● **Directions**
For each line below that holds the word "this", make a copy.

● **Material shown**
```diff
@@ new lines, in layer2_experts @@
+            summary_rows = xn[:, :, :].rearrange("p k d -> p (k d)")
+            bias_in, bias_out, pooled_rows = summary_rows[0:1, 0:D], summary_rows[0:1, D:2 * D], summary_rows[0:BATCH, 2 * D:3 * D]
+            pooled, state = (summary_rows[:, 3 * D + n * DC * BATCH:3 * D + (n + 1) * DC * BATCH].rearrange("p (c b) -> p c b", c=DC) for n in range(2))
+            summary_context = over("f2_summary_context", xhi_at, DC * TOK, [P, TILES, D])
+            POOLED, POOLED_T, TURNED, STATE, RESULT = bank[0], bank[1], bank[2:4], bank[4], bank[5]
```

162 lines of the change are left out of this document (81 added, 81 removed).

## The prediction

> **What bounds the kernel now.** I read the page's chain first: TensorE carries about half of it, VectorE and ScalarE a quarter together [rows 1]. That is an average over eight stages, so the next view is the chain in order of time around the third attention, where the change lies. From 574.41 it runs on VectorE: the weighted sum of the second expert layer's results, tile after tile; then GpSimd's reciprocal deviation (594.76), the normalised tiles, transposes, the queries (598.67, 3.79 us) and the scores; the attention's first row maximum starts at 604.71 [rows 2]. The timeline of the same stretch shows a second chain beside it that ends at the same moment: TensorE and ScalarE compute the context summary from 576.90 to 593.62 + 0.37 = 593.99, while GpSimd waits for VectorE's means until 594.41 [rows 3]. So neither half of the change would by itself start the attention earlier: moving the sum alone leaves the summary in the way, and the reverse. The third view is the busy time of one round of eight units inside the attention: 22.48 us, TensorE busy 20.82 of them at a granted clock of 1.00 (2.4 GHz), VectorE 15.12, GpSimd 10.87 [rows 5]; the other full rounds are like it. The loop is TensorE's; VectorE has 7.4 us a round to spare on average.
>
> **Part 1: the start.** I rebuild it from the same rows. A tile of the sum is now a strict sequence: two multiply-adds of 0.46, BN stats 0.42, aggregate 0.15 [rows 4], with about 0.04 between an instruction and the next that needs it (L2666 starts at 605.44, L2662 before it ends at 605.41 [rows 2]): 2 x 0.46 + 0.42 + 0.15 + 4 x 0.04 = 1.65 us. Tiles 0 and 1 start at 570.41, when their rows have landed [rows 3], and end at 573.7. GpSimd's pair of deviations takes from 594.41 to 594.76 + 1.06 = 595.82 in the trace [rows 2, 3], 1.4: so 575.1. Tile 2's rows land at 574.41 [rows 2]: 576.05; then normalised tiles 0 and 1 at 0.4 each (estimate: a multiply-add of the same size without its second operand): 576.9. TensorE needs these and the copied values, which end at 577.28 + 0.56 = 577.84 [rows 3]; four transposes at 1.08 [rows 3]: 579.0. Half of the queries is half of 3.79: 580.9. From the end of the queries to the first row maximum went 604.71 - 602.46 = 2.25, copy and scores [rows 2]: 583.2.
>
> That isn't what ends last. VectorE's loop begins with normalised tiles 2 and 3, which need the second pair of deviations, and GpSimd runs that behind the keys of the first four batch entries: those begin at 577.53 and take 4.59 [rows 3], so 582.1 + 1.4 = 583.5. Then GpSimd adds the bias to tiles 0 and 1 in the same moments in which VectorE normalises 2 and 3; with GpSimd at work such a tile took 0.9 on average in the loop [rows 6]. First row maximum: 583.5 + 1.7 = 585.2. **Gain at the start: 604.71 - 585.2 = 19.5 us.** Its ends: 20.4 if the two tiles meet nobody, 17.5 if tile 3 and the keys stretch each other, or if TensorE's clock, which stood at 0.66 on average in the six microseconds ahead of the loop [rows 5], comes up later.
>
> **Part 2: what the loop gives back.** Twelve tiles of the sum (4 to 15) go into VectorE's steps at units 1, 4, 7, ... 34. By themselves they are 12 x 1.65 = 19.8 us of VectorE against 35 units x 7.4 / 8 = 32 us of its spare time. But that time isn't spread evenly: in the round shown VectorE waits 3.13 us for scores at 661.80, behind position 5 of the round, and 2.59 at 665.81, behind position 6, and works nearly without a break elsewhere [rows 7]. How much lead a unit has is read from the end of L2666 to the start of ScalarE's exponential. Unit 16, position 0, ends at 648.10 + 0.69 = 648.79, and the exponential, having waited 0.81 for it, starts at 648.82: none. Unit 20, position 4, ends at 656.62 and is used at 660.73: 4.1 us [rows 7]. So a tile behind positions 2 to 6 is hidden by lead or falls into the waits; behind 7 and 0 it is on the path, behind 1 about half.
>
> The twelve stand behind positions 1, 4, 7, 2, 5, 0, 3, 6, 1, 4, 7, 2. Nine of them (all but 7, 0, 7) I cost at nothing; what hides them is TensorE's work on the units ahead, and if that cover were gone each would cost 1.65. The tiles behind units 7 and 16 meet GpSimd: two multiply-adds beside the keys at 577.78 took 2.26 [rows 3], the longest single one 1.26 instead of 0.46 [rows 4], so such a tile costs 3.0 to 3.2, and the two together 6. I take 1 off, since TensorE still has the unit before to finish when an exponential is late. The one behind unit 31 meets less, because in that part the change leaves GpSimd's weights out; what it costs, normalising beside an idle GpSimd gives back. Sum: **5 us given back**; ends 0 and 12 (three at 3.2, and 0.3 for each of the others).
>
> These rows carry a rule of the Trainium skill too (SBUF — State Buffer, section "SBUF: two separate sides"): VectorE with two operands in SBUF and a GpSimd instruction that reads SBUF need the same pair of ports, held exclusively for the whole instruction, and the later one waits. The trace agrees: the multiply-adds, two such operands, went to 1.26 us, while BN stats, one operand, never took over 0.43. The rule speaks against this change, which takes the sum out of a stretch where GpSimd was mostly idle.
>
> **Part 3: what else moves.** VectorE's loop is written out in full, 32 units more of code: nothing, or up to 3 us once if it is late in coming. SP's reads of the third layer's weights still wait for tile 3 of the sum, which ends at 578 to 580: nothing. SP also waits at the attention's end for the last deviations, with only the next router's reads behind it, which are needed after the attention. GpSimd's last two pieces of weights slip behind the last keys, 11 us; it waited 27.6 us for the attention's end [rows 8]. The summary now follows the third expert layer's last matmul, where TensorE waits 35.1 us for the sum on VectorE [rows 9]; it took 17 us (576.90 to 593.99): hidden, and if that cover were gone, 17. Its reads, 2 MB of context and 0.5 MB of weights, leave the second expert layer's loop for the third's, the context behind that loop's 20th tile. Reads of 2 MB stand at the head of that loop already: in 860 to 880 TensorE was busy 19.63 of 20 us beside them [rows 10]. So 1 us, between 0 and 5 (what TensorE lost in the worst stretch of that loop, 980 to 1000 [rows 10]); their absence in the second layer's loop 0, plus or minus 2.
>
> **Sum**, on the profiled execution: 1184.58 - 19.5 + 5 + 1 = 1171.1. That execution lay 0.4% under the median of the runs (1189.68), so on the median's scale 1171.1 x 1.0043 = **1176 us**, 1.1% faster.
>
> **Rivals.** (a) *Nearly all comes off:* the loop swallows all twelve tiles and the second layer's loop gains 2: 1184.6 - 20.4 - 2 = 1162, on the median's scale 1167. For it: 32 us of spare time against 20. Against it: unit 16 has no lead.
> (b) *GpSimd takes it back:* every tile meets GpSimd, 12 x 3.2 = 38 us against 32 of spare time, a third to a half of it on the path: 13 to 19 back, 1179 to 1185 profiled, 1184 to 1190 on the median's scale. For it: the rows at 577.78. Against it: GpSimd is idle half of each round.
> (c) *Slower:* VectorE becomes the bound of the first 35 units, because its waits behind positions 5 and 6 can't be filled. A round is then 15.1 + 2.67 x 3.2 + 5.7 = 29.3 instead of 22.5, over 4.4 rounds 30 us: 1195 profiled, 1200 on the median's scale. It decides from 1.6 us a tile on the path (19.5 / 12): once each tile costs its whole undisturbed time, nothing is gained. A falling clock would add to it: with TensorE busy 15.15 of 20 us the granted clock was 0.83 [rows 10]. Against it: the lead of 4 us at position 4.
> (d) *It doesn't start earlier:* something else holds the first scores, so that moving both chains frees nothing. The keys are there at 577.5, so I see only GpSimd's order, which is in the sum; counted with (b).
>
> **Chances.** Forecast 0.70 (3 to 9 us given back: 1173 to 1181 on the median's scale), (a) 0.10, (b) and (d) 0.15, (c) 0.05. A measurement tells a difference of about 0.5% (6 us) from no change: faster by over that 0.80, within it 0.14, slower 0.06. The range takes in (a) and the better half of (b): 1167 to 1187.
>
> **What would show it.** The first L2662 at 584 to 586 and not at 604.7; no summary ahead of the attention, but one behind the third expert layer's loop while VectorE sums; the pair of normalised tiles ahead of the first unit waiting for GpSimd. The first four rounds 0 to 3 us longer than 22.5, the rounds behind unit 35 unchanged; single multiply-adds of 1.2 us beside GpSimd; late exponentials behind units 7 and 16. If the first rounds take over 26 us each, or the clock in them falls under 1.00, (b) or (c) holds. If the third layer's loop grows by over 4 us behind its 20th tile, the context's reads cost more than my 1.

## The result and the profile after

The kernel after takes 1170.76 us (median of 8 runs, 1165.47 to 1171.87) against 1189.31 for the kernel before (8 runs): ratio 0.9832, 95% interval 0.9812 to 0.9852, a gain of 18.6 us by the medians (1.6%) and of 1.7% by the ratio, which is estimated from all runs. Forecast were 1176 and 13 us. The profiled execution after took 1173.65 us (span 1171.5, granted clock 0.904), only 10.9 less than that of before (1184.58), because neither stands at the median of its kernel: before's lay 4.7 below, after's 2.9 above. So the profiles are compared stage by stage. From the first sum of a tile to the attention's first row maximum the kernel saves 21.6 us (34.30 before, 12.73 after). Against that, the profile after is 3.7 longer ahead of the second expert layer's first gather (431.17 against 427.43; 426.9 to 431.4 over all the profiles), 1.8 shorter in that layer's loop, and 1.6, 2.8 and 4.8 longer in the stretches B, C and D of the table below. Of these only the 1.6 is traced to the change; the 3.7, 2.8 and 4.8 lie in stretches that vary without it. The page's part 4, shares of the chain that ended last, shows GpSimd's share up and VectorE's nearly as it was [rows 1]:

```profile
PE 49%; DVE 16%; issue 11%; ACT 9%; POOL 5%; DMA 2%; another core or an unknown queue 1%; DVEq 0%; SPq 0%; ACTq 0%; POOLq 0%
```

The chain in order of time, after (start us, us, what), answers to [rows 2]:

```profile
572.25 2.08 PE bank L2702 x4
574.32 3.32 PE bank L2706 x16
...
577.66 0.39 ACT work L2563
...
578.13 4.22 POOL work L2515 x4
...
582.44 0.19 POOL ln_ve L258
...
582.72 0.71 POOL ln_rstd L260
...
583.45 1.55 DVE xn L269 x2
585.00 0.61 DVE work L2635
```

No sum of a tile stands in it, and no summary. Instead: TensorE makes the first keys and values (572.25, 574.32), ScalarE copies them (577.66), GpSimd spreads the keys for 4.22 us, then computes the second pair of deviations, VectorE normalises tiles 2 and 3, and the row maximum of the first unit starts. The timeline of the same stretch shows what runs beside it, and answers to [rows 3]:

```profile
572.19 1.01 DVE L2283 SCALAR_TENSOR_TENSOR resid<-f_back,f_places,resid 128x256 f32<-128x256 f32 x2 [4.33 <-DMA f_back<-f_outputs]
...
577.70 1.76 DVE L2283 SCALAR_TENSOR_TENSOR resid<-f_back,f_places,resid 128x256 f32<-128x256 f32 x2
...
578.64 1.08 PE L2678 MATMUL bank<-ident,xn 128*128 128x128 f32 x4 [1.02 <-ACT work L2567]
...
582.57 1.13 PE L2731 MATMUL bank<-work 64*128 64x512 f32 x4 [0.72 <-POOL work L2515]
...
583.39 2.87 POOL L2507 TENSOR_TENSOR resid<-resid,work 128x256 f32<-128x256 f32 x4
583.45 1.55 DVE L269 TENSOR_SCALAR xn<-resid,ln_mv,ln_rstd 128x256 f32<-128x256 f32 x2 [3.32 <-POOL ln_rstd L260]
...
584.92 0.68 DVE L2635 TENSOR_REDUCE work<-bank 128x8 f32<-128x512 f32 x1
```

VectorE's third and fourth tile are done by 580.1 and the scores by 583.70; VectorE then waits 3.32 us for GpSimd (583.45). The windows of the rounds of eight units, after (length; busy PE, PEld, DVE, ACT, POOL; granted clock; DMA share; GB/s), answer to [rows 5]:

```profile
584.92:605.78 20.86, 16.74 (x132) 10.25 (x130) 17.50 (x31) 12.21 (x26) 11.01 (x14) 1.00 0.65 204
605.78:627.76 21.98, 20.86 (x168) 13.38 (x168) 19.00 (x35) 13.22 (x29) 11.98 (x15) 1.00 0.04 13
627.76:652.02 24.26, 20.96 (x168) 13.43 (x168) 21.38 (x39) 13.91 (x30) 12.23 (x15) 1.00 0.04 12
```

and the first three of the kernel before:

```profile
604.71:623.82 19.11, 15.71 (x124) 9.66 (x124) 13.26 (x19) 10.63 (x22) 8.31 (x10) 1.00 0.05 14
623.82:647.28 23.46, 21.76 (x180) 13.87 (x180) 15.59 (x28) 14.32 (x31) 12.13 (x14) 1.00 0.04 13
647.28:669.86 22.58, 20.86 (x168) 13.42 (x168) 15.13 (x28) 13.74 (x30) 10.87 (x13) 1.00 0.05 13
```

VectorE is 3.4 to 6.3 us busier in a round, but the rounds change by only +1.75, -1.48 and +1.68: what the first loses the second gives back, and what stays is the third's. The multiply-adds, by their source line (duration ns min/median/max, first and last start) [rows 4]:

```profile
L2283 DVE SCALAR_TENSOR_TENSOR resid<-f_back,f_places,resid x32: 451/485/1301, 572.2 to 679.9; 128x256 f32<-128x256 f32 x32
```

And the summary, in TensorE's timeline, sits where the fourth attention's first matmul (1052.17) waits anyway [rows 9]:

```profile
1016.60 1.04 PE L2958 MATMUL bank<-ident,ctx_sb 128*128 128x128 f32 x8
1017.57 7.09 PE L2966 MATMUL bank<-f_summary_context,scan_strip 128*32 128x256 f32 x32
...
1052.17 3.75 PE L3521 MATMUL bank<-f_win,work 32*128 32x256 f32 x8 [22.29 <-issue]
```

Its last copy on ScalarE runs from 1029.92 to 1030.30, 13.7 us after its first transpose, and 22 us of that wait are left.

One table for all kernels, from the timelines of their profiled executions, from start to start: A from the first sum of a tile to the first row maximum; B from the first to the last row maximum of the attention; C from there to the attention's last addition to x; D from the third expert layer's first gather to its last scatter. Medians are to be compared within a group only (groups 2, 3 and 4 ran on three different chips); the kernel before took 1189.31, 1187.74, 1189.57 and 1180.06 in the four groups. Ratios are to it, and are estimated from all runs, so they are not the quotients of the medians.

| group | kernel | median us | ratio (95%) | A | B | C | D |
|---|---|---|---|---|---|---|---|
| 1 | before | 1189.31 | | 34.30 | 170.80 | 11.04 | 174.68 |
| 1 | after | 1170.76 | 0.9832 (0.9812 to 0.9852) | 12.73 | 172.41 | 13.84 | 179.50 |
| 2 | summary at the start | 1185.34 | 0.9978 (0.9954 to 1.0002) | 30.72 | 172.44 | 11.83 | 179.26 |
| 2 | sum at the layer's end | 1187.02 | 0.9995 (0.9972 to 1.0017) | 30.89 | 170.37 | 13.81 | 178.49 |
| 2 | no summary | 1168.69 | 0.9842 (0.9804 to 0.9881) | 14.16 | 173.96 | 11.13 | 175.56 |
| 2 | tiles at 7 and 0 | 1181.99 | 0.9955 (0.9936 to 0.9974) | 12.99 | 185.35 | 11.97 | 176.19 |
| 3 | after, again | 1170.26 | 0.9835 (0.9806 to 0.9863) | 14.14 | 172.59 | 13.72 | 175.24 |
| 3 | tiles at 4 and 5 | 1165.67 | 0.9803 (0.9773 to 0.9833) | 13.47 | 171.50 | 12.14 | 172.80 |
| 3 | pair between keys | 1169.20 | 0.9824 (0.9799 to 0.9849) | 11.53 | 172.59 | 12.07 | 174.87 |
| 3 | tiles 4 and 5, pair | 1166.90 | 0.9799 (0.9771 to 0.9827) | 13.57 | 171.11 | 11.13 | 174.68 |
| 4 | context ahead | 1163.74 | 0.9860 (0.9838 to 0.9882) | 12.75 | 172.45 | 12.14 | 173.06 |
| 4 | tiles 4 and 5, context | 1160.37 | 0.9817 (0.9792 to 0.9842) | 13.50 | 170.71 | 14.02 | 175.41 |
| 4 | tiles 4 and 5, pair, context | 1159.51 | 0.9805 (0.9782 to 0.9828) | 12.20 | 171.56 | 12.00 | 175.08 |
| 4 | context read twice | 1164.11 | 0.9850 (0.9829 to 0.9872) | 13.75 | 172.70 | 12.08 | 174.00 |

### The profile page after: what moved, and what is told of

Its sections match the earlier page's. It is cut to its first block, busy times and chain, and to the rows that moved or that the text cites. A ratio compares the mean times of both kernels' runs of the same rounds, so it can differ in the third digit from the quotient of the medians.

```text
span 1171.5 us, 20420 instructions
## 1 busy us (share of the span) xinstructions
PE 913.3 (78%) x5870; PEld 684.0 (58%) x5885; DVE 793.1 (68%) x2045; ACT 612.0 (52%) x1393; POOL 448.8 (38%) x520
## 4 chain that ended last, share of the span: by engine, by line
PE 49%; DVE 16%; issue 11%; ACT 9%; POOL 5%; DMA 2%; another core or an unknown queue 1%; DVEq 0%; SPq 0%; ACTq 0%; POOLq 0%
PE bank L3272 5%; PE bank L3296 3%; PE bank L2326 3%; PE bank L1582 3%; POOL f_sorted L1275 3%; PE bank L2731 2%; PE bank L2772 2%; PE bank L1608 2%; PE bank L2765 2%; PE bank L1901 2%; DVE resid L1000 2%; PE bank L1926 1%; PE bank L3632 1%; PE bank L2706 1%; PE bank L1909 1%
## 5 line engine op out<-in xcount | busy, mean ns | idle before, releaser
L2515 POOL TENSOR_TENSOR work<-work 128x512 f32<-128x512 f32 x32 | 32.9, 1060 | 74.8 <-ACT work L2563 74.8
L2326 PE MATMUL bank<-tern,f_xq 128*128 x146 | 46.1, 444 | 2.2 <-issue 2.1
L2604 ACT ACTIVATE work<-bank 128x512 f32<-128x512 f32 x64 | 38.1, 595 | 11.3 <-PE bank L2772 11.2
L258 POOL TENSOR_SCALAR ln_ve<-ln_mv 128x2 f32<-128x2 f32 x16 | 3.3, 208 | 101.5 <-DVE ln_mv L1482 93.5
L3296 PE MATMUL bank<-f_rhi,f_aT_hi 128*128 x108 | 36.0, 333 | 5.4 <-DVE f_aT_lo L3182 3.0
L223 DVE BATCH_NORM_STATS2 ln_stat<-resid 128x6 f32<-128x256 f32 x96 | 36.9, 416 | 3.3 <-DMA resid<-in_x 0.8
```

● **Task result**
162 lines of the change are left out of this document (81 added, 81 removed).
> These rows carry a rule of the Trainium skill too (SBUF — State Buffer, section "SBUF: two separate sides"): VectorE with two operands in SBUF and a GpSimd instruction that reads SBUF need the same pair of ports, held exclusively for the whole instruction, and the later one waits. The trace agrees: the multiply-adds, two such operands, went to 1.26 us, while BN stats, one operand, never took over 0.43. The rule speaks against this change, which takes the sum out of a stretch where GpSimd was mostly idle.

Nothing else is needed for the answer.